Y no cabe duda de que –a pesar de
su mal desempeño económico,
corrupción generalizada y un régimen
represivo y reaccionario en materia de
costumbres– Irán logró
en 20 años tres grandes éxitos.
En el campo social, los desheredados se
beneficiaron de la revolución.
En el campo educativo, hubo alfabetización,
amplia enseñanza gratuita, más
de dos millones de estudiantes (mujeres
en su mayoría) en la educación
superior.
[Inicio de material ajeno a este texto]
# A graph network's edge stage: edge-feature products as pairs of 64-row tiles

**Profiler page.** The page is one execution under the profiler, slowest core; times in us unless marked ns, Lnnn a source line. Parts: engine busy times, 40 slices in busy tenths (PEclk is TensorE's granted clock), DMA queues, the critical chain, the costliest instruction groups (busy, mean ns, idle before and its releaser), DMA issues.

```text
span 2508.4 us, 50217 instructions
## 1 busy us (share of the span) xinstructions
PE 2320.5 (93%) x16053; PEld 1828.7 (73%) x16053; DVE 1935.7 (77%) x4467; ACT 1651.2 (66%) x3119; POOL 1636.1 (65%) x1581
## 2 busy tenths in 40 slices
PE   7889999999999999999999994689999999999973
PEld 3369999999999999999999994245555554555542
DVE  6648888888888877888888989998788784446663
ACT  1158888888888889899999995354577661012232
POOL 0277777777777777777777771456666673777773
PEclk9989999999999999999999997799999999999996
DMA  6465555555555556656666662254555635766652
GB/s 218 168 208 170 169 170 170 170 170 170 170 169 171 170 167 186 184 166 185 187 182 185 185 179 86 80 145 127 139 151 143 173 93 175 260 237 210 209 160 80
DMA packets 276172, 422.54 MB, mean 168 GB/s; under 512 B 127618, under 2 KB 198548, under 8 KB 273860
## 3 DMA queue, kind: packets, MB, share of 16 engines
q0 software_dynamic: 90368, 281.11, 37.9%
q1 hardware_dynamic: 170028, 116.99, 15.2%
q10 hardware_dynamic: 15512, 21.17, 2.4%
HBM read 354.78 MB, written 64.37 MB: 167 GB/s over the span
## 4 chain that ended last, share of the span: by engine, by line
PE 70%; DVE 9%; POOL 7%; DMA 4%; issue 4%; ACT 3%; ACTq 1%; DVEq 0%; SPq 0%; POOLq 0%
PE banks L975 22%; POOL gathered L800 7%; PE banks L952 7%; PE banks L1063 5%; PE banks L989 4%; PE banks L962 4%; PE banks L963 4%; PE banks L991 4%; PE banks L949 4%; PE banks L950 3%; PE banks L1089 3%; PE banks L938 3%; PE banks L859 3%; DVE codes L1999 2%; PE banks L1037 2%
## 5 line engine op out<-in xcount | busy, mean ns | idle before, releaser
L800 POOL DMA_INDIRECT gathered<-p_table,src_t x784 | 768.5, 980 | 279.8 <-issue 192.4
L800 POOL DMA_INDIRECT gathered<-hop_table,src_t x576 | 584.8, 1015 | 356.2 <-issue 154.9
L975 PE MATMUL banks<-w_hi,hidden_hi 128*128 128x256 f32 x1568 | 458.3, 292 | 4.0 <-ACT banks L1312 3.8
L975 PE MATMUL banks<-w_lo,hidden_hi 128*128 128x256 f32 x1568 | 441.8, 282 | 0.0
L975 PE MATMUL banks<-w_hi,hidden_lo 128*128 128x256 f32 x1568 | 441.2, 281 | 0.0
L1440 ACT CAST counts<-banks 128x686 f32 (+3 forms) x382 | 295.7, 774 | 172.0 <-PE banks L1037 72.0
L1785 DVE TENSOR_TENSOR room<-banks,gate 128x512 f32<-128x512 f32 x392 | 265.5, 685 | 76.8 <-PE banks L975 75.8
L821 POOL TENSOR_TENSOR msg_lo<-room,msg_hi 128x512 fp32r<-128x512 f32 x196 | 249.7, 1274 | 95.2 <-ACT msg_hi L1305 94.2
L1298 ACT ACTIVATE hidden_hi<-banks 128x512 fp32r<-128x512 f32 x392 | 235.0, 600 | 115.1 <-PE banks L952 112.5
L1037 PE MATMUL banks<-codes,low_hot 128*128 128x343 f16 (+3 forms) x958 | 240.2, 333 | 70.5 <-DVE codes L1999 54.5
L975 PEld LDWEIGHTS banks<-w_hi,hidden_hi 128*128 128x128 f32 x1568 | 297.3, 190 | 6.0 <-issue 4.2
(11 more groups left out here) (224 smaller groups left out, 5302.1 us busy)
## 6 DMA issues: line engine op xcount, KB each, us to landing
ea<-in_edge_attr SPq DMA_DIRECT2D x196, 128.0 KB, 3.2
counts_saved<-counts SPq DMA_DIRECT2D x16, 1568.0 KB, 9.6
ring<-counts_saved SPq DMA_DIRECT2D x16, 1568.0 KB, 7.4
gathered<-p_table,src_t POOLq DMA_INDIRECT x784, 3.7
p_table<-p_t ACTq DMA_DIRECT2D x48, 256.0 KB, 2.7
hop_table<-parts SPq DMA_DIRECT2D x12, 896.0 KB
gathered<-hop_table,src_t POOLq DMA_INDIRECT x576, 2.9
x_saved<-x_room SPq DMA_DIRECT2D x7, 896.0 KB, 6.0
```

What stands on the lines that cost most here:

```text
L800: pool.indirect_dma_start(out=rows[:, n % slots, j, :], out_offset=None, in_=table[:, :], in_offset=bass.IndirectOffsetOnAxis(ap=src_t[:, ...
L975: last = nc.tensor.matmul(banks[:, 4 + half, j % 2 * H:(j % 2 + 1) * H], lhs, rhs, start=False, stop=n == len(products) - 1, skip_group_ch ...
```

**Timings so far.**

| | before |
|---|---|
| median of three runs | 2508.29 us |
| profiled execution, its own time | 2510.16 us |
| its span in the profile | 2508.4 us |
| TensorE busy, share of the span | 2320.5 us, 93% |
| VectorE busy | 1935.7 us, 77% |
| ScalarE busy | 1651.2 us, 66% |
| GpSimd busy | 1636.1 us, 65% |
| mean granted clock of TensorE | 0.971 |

Y en el campo democrático,
hay innegables avances con comicios trasparentes
y acatados en mayo 1997, marzo 1999 y
los últimos de febrero 2000. Pero
paradógicamente estos mismos logros
agravaron el descrédito del régimen.
Generaciones jóvenes ( y por primera
vez un amplio sector femenino), educados,
politizados y expectantes, han sido los
primeros en expresar sus frustraciones.
Se confirma, así, la sabia observación
de Alexis de Tocqueville, que tiene aplicación
universal, a excepción de Cuba:
“Las grandes revoluciones que tienen
éxito hacen desaparecer las causas
que les dieron origen y, así, en
virtud de su mismo éxito, se vuelven
incomprensibles” (“El Antiguo
Régimen y la Revolución”).
Como bien ha advertido Ignacio Ramonet,
las mujeres, los jóvenes, los intelectuales,
los mismos candidatos a mullahs..vienen
exigiendo una revolución en la
revolución islámica del
79.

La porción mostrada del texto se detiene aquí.